Trauer auch in Karlsruhe
Trauer auch in Karlsruhe
Karlsruhe (lsw/red) - Nach dem verheerenden Brand im Zoo von Krefeld sind Trauer und Mitgefühl auch in Karlsruhe groß. Vor fast zehn Jahren hatte es im Streichelgehege des dortigen Tierparks ebenfalls gebrannt. Alle Tiere dort seien damals ums Leben gekommen, sagte der Sprecher des Zoologischen Stadtgartens Karlsruhe, Timo Deible, am Donnerstag.


Die Elefanten im angrenzenden Gehege seien gerade noch rechtzeitig gerettet worden. "Deswegen kann man das nun sehr gut nachvollziehen", sagte Deible mit Blick auf die Tragödie in Nordrhein-Westfalen.

26 Tiere in Karlsruhe getötet

Bei dem Großbrand in Karlsruhe wurden im November 2010 26 Tiere getötet. Das Feuer war vermutlich durch einen technischen Defekt ausgebrochen. Die Bewohner des Dickhäuterhauses konnten zwar gerettet werden, allerdings erlitten vier Elefanten Brandverletzungen. Das Unglück löste in der Region tiefe Betroffenheit, aber auch eine Welle der Hilfsbereitschaft aus.

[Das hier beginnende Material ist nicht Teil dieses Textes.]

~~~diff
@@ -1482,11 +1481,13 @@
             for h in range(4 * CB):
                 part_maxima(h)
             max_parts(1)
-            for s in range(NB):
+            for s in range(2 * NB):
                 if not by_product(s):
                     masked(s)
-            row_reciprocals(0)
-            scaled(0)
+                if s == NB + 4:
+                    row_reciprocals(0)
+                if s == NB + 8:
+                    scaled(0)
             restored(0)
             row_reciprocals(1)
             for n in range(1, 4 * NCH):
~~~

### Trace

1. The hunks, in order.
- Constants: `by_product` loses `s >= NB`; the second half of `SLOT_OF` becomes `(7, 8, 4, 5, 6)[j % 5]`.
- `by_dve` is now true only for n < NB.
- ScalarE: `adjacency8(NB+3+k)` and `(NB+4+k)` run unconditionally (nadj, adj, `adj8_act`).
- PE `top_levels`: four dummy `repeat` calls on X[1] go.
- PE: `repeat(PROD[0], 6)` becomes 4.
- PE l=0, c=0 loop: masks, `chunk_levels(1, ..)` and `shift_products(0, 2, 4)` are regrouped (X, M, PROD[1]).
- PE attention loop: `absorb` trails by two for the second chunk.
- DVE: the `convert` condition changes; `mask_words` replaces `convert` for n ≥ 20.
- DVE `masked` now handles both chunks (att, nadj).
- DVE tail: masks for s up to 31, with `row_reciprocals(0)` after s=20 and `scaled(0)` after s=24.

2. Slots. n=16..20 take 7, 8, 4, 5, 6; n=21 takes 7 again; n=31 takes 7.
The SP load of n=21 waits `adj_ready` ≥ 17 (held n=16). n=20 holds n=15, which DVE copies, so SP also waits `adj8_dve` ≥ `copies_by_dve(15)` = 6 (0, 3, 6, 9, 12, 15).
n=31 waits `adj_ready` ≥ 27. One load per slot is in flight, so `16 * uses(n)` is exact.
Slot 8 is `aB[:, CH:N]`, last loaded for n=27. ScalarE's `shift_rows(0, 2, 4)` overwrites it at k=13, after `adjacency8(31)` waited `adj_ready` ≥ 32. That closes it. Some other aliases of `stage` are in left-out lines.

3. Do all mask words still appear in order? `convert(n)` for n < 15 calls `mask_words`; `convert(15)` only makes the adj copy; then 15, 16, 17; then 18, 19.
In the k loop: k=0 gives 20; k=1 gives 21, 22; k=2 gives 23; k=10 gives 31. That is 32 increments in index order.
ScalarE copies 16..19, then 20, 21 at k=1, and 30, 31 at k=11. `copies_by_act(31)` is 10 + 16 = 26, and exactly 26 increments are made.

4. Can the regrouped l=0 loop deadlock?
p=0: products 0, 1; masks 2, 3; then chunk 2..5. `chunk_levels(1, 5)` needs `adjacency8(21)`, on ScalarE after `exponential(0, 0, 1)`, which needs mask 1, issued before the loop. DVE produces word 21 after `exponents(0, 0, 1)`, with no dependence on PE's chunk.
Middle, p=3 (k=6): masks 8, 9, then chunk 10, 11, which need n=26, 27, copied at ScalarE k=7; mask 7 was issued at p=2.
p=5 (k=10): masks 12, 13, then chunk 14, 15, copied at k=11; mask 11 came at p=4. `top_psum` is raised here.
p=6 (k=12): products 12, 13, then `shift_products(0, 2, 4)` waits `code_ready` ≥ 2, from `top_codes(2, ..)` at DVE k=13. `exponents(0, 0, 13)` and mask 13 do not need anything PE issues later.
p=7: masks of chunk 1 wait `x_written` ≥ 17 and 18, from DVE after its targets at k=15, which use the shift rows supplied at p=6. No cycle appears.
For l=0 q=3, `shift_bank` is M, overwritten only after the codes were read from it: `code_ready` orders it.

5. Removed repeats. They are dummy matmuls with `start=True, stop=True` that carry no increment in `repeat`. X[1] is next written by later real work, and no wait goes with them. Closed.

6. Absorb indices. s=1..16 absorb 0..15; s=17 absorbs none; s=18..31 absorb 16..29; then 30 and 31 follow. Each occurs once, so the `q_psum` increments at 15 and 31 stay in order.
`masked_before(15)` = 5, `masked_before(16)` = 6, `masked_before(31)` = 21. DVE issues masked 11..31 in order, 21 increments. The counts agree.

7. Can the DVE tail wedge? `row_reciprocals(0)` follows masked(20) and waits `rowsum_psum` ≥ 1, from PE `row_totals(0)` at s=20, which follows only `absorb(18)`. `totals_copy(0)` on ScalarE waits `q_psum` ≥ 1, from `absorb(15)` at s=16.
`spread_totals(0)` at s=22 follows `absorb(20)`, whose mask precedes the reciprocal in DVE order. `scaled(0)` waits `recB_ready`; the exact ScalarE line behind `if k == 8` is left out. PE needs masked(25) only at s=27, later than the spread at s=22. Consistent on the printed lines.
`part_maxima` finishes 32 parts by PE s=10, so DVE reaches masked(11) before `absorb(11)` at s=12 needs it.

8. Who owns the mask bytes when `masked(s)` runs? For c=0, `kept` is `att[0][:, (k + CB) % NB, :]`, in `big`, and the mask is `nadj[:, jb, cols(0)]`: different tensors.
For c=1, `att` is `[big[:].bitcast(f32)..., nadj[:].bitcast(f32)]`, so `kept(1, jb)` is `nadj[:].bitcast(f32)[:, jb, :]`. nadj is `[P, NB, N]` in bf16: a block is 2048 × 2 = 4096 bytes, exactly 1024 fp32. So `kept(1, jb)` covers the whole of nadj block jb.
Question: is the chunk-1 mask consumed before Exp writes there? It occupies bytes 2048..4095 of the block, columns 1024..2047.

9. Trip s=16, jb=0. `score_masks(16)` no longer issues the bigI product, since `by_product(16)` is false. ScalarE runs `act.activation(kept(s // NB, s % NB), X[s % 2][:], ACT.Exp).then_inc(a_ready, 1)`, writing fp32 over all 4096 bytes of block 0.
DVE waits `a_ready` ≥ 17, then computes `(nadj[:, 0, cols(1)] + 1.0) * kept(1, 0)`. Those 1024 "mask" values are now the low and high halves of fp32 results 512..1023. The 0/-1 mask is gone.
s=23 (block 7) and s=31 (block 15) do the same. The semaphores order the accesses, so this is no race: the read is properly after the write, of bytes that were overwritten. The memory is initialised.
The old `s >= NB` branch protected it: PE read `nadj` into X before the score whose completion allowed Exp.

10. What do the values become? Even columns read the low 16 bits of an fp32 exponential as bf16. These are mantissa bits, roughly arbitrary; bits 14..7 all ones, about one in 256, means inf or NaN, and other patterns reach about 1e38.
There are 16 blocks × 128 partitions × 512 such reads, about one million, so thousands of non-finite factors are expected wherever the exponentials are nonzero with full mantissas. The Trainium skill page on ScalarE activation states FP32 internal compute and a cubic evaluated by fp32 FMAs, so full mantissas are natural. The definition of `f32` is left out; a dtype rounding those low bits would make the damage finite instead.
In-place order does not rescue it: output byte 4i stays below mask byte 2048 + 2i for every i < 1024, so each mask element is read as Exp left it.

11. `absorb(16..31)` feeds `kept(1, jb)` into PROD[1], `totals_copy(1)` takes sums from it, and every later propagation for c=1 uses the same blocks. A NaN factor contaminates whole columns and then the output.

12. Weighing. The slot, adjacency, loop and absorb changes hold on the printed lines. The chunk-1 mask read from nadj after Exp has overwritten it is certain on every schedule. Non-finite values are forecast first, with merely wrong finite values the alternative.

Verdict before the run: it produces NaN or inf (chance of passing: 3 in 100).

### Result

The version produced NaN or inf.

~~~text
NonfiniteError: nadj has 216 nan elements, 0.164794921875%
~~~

Der Brand in Krefeld weckt nicht nur Erinnerungen an damals. Der stellvertretende Direktor des Karlsruher Zoos, Clemens Becker, habe alle Orang-Utans aus Krefeld gekannt. Becker ist Koordinator des Europäischen Erhaltungszuchtprogramms für Orang-Utans und leitet den Austausch der Affen unter den Zoos.

Polizei ermittelt

Bei dem Feuer waren in der Silvesternacht in Krefeld mehrere Menschenaffen gestorben, darunter Orang-Utans, Gorillas und ein Schimpanse. Die Ermittler meinen, dass zum Jahreswechsel gezündete Himmelslaternen den Brand ausgelöst haben könnten. Diese sind in Deutschland verboten. Gegen eine 60-Jährige und ihre erwachsenen Töchter wird ermittelt.